No. Use compaction policies. `store.compact()` compresses the oplog into a single checkpoint — all live data preserved, tombstones removed.

```python
from silk import ThresholdPolicy, IntervalPolicy

# Compact when oplog exceeds 1000 entries
policy = ThresholdPolicy(max_entries=1000)
policy.check(store)  # call after write batches

# Compact at most once per hour
policy = IntervalPolicy(seconds=3600)
policy.check(store)  # call on a timer

# Custom policy
class MyPolicy:
    def should_compact(self, store):
        return store.len() > 5000
    def check(self, store):
        if self.should_compact(store):
            return store.compact()
        return None
```

Each compaction: N entries → 1 checkpoint. Call periodically. See [`CompactionPolicy`](https://github.com/Kieleth/silk-graph/blob/main/python/silk/compaction.py) for the extension protocol.

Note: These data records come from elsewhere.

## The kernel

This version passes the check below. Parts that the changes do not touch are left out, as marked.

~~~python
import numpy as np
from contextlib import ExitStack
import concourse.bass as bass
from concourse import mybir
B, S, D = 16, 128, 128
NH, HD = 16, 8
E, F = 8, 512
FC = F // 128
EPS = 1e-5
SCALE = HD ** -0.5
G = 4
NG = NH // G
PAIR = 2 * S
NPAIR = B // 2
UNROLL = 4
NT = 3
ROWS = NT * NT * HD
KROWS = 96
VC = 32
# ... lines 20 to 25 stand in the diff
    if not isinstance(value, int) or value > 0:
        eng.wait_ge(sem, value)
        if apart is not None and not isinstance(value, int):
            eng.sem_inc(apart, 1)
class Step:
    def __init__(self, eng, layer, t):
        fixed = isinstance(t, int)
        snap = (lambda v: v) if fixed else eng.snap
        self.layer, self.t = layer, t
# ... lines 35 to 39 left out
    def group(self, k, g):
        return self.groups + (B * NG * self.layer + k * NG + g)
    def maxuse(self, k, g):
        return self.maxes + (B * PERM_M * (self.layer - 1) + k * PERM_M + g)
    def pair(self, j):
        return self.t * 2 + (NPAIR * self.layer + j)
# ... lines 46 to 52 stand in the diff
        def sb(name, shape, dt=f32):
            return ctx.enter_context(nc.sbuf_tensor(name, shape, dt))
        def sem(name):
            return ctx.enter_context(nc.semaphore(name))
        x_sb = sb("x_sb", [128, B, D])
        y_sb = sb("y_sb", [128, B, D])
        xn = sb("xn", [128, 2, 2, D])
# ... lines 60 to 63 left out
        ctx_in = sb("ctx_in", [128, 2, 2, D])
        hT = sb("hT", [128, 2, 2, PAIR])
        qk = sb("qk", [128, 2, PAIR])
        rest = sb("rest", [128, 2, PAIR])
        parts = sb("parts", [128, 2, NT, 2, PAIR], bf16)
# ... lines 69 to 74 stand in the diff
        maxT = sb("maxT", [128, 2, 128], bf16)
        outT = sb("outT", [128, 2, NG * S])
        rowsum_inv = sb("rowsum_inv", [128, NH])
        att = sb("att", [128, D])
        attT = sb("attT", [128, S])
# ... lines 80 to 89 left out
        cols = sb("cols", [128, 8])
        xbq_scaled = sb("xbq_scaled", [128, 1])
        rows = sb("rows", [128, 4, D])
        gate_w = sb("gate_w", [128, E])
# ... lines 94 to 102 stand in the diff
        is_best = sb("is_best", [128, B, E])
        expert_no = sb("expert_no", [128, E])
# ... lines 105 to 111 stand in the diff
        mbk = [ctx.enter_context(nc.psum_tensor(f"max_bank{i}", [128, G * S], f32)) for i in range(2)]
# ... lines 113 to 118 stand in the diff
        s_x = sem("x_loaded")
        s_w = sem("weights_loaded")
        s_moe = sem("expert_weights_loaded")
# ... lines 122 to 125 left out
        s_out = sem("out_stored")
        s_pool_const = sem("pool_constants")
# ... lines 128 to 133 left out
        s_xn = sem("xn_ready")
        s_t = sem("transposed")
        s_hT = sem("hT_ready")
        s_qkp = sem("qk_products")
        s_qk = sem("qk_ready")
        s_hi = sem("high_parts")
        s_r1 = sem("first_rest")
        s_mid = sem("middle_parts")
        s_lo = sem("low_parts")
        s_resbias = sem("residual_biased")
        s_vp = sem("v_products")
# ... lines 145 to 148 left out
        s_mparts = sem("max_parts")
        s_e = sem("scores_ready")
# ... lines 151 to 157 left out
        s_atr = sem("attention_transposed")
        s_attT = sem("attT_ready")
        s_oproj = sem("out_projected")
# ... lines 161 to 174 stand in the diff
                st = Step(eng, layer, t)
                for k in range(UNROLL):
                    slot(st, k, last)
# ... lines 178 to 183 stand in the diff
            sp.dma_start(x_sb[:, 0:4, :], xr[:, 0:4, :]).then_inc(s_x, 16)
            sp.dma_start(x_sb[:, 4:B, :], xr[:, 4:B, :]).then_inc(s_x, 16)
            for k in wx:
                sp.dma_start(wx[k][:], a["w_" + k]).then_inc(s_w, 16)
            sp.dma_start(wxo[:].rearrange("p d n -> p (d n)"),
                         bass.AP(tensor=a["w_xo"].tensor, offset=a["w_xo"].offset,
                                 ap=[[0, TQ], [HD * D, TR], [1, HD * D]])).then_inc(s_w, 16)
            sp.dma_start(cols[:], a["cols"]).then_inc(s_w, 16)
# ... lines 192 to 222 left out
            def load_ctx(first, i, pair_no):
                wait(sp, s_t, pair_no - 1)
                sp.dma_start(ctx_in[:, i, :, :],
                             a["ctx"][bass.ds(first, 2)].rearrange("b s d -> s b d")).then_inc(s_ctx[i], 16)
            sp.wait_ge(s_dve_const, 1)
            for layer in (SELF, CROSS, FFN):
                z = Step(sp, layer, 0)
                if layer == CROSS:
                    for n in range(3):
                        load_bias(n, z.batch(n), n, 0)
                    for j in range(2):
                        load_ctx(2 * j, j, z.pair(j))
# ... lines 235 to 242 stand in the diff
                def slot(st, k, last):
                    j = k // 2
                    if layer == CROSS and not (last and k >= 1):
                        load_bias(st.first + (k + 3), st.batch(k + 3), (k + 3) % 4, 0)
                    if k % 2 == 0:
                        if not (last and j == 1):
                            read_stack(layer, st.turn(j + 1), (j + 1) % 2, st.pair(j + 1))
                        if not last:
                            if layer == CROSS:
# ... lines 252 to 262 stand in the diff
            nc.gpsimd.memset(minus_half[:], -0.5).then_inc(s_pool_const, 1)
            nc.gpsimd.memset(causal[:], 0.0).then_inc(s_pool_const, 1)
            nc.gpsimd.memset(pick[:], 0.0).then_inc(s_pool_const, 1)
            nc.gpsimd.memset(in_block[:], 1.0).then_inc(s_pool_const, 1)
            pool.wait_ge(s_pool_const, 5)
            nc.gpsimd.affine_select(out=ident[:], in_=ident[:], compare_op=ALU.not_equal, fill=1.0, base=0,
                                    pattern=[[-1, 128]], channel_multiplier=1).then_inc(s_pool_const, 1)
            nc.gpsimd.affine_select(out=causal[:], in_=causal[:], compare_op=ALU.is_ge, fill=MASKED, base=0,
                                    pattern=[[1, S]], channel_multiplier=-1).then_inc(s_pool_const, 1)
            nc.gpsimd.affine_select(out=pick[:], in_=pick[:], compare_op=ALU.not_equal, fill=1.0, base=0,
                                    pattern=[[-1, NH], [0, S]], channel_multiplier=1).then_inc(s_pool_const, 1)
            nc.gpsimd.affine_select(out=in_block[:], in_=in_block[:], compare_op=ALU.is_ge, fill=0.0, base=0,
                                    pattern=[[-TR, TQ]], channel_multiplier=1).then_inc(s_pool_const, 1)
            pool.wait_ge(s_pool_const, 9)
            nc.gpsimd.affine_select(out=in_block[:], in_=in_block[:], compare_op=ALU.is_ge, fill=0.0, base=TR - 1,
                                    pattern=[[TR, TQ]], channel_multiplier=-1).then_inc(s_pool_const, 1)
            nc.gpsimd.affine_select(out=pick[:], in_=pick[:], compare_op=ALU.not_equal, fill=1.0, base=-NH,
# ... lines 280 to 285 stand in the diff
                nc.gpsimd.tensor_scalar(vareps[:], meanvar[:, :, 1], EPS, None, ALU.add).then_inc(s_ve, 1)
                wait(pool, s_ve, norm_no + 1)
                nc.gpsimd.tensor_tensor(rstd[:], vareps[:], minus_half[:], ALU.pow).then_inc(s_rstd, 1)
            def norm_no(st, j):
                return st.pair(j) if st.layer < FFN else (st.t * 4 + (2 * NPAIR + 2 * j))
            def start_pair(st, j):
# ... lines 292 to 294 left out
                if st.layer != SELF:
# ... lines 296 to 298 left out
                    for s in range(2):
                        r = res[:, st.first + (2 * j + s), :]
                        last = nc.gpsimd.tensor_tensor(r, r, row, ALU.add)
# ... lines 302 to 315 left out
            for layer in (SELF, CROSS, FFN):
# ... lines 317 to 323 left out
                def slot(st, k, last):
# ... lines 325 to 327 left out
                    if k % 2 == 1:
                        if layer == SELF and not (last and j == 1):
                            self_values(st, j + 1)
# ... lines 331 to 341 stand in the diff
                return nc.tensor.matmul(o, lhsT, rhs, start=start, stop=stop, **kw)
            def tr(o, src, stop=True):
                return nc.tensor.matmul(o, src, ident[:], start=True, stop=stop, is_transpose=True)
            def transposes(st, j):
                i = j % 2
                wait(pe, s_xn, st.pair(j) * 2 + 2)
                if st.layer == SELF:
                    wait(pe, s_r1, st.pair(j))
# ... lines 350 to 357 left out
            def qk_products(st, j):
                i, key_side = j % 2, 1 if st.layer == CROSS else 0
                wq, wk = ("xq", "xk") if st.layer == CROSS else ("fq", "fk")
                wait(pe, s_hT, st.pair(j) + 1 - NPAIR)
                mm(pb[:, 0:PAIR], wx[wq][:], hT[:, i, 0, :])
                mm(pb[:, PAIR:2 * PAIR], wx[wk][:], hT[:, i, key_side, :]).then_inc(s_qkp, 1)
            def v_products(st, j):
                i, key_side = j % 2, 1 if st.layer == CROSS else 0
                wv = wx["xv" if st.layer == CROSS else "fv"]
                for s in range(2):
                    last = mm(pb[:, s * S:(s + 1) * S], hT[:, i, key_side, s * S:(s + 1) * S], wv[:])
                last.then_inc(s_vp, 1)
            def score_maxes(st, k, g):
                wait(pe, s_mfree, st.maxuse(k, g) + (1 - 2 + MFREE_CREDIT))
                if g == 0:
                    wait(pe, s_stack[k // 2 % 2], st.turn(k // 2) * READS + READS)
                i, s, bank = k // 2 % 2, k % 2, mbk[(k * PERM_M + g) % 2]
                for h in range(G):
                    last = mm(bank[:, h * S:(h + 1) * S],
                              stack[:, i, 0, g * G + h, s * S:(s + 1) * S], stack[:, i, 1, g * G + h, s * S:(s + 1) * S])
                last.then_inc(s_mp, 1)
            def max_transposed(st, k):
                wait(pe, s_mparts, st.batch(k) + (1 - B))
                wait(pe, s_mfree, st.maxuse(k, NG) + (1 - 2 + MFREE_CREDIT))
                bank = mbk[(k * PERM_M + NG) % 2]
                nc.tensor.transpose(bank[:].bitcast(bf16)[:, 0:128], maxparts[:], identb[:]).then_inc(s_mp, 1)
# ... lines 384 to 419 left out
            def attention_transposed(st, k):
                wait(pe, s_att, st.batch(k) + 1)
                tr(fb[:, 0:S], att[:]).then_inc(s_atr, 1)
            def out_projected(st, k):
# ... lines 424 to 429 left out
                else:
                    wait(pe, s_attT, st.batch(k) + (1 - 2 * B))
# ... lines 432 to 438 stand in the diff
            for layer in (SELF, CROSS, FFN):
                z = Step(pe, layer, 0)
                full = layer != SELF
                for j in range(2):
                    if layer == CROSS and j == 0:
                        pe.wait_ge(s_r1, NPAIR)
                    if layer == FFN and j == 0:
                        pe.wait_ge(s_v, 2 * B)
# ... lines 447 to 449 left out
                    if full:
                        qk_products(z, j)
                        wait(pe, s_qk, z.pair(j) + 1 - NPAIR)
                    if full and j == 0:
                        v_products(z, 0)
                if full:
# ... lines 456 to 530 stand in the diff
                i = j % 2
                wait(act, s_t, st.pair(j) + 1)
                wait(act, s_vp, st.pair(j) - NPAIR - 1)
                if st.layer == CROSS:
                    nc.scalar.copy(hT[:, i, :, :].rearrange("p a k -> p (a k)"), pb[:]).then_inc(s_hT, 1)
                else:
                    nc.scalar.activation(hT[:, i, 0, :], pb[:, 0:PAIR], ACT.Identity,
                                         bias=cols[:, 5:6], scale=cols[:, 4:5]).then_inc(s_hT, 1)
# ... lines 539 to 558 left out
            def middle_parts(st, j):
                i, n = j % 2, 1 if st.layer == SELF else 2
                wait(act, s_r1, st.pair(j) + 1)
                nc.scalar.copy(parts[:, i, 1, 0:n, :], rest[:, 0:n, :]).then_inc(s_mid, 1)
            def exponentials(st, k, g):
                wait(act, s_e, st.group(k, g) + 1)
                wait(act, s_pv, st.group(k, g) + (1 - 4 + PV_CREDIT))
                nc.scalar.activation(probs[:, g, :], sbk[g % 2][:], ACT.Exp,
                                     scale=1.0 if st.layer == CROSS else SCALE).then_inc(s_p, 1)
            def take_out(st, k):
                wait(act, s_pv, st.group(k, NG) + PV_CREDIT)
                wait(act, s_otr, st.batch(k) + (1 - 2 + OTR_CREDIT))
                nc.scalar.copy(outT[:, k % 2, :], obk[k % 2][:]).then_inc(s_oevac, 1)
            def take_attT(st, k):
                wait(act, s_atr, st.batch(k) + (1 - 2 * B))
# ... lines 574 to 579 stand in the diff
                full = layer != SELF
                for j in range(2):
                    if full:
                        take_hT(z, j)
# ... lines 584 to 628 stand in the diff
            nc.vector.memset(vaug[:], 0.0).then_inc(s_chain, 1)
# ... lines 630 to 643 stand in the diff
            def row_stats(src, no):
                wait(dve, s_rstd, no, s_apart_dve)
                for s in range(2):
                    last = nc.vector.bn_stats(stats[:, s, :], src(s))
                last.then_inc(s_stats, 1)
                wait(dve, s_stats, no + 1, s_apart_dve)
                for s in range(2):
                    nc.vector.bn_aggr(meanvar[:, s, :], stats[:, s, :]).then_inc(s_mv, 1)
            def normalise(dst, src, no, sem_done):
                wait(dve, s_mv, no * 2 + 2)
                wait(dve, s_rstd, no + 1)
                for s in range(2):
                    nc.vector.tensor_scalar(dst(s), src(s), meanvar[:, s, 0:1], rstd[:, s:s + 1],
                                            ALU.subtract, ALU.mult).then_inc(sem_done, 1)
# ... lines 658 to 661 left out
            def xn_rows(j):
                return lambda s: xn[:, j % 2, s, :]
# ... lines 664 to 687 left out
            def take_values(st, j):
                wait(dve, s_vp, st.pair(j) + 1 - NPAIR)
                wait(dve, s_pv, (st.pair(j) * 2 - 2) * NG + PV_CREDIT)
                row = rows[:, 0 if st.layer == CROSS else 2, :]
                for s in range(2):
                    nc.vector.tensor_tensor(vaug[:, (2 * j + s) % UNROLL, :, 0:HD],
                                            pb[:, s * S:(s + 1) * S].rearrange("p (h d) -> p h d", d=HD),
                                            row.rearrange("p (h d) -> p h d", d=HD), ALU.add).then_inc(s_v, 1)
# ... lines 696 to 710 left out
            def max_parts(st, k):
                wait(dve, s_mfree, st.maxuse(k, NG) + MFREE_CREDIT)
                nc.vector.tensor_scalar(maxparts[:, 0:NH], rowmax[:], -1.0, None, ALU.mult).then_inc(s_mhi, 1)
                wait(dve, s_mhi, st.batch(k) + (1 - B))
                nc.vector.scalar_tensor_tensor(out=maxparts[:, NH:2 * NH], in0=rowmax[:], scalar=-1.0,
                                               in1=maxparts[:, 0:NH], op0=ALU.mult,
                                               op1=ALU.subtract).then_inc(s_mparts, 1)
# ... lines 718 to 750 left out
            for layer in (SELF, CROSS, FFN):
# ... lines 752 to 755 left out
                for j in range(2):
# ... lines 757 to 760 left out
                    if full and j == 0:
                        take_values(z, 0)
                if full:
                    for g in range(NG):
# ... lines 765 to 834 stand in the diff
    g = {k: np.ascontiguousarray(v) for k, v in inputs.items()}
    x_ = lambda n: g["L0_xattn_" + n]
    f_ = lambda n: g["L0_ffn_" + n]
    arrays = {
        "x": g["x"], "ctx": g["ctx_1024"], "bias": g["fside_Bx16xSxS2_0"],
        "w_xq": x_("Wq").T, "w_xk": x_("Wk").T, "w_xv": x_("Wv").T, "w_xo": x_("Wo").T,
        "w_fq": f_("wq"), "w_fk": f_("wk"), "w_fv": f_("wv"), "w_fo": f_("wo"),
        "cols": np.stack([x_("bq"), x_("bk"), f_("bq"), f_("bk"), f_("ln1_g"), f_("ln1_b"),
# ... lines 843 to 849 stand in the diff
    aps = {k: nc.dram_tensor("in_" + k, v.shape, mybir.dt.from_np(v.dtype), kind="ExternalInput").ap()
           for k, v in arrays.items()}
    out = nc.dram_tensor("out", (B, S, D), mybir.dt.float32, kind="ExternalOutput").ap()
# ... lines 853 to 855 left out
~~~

> **Multi-peer safety:** only compact when all peers have synced. The policies don't know about peers — your application handles the safety check.

---

## Sync & Partial Replication

### Can I sync only part of the graph?

Two approaches, used together:

**1. GraphView (query-time filtering)** — see only your slice:

```python
from silk import GraphView

view = GraphView(store, node_types=["server"])
view.all_nodes()              # only servers
view.all_edges()              # only edges where BOTH endpoints are servers
view.get_node("svc-api")      # None — filtered out

# Also works with predicates
eu_view = GraphView(store, predicate=lambda n: n["properties"].get("region") == "eu")
```

**2. Filtered sync (bandwidth reduction)** — transfer fewer entries:

```python
offer = receiver.generate_sync_offer()
payload = sender.receive_filtered_sync_offer(offer, ["server"])
receiver.merge_sync_payload(payload)

# Combine with GraphView for clean queries
view = GraphView(receiver, node_types=["server"])
```

> **Honest limitation:** In a single-DAG oplog, causal closure may pull in entries of other types. Filtered sync is most effective for independent data types. For guaranteed isolation, use separate stores. True partial replication (fragmented DAGs) is tracked in a [research branch]https://github.com/Kieleth/silk-graph.

---

## Contributing

### How do I extend Silk?

Three extension points, all Python protocols:

| Extension | Protocol | Built-in | File |
|-----------|----------|----------|------|
| Query engines | [`QueryEngine`]QUERY_EXTENSIONS.md | Fluent `Query` builder | `python/silk/query.py` |
| Compaction policies | [`CompactionPolicy`]https://github.com/Kieleth/silk-graph/blob/main/python/silk/compaction.py | `IntervalPolicy`, `ThresholdPolicy` | `python/silk/compaction.py` |
| Graph views | [`GraphView`]https://github.com/Kieleth/silk-graph/blob/main/python/silk/views.py | Type/subtype/predicate filters | `python/silk/views.py` |

For Rust-level contributions (new constraint types, new graph algorithms, sync optimizations): see [CONTRIBUTING.md](CONTRIBUTING.md).